# Dataset excerpts

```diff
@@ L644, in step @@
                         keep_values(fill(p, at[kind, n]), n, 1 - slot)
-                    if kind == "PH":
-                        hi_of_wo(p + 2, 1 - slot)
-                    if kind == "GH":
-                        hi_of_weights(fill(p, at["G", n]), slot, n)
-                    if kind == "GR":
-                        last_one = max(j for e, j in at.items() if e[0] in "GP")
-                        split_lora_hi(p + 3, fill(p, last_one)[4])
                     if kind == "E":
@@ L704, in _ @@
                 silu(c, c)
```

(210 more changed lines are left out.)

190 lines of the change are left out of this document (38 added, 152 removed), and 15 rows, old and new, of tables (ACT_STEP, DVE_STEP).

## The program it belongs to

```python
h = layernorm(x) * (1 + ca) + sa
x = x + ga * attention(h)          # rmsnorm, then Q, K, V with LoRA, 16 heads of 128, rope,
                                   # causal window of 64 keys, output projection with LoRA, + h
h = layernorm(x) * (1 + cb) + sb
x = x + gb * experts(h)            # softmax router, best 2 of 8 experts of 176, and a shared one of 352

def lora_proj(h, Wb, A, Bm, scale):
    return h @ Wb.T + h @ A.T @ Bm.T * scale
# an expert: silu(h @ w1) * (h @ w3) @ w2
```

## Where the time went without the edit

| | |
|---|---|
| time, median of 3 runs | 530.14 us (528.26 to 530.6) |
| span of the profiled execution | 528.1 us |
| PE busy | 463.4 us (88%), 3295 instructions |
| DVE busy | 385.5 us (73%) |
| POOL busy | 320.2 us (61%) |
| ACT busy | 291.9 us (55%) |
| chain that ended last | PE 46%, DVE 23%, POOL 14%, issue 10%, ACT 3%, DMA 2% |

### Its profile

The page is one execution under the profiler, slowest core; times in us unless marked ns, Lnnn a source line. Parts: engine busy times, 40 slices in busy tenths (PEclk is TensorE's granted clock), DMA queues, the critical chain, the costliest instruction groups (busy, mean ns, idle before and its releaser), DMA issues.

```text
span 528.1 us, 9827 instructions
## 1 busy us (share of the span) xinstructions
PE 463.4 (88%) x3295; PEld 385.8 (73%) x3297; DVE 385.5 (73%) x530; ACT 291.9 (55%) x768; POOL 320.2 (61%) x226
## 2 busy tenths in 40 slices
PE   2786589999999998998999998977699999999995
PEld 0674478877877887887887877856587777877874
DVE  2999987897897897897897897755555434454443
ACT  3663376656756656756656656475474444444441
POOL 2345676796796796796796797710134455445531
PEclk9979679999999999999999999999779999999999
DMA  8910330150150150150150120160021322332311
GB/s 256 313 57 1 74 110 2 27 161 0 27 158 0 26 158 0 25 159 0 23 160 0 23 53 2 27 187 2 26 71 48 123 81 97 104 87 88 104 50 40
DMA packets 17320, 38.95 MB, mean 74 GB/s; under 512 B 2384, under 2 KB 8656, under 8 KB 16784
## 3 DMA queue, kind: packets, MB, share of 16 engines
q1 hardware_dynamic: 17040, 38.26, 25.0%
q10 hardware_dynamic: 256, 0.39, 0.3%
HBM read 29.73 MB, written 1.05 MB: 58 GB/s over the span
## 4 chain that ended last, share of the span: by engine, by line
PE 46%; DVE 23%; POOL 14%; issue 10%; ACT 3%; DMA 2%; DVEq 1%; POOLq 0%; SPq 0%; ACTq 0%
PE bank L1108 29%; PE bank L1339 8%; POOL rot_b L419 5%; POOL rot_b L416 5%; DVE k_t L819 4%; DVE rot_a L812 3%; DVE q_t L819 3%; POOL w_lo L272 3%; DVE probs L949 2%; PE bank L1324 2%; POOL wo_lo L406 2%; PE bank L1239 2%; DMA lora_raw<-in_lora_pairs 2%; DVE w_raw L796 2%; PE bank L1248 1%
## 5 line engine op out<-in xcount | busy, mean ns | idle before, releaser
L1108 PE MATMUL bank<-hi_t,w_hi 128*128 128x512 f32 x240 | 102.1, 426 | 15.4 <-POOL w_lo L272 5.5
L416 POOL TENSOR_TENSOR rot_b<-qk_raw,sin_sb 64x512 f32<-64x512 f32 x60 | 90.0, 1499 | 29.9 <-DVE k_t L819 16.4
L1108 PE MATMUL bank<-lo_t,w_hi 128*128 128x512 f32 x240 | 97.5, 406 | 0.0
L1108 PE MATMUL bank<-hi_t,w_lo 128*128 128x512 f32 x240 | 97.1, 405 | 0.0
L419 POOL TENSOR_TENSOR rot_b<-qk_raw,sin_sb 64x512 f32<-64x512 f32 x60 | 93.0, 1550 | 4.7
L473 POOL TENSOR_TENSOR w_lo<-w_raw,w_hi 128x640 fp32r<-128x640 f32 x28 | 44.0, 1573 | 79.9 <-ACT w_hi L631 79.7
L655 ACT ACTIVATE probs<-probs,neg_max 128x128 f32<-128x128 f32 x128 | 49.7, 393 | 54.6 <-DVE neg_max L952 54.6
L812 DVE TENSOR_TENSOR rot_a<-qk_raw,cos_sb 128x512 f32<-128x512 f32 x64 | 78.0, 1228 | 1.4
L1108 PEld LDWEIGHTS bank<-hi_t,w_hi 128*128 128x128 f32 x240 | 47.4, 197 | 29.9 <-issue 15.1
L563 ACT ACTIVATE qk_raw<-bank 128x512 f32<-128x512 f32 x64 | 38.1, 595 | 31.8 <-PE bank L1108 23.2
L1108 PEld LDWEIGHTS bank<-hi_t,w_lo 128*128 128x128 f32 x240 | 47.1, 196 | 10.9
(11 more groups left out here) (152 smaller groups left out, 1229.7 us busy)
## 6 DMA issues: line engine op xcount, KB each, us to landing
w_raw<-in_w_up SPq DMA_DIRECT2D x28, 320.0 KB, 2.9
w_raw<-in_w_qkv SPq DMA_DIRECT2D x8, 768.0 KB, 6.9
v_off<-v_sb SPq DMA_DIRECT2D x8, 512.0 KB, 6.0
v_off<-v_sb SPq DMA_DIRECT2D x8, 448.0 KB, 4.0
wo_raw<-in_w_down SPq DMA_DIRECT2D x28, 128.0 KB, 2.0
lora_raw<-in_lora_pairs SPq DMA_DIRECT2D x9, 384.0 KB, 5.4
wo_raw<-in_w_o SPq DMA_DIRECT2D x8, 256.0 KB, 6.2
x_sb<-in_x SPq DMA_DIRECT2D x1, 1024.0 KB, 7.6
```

# What the task asks
Copy each line from the data that features the string "slices".

# Problem solution
The page is one execution under the profiler, slowest core; times in us unless marked ns, Lnnn a source line. Parts: engine busy times, 40 slices in busy tenths (PEclk is TensorE's granted clock), DMA queues, the critical chain, the costliest instruction groups (busy, mean ns, idle before and its releaser), DMA issues.
## 2 busy tenths in 40 slices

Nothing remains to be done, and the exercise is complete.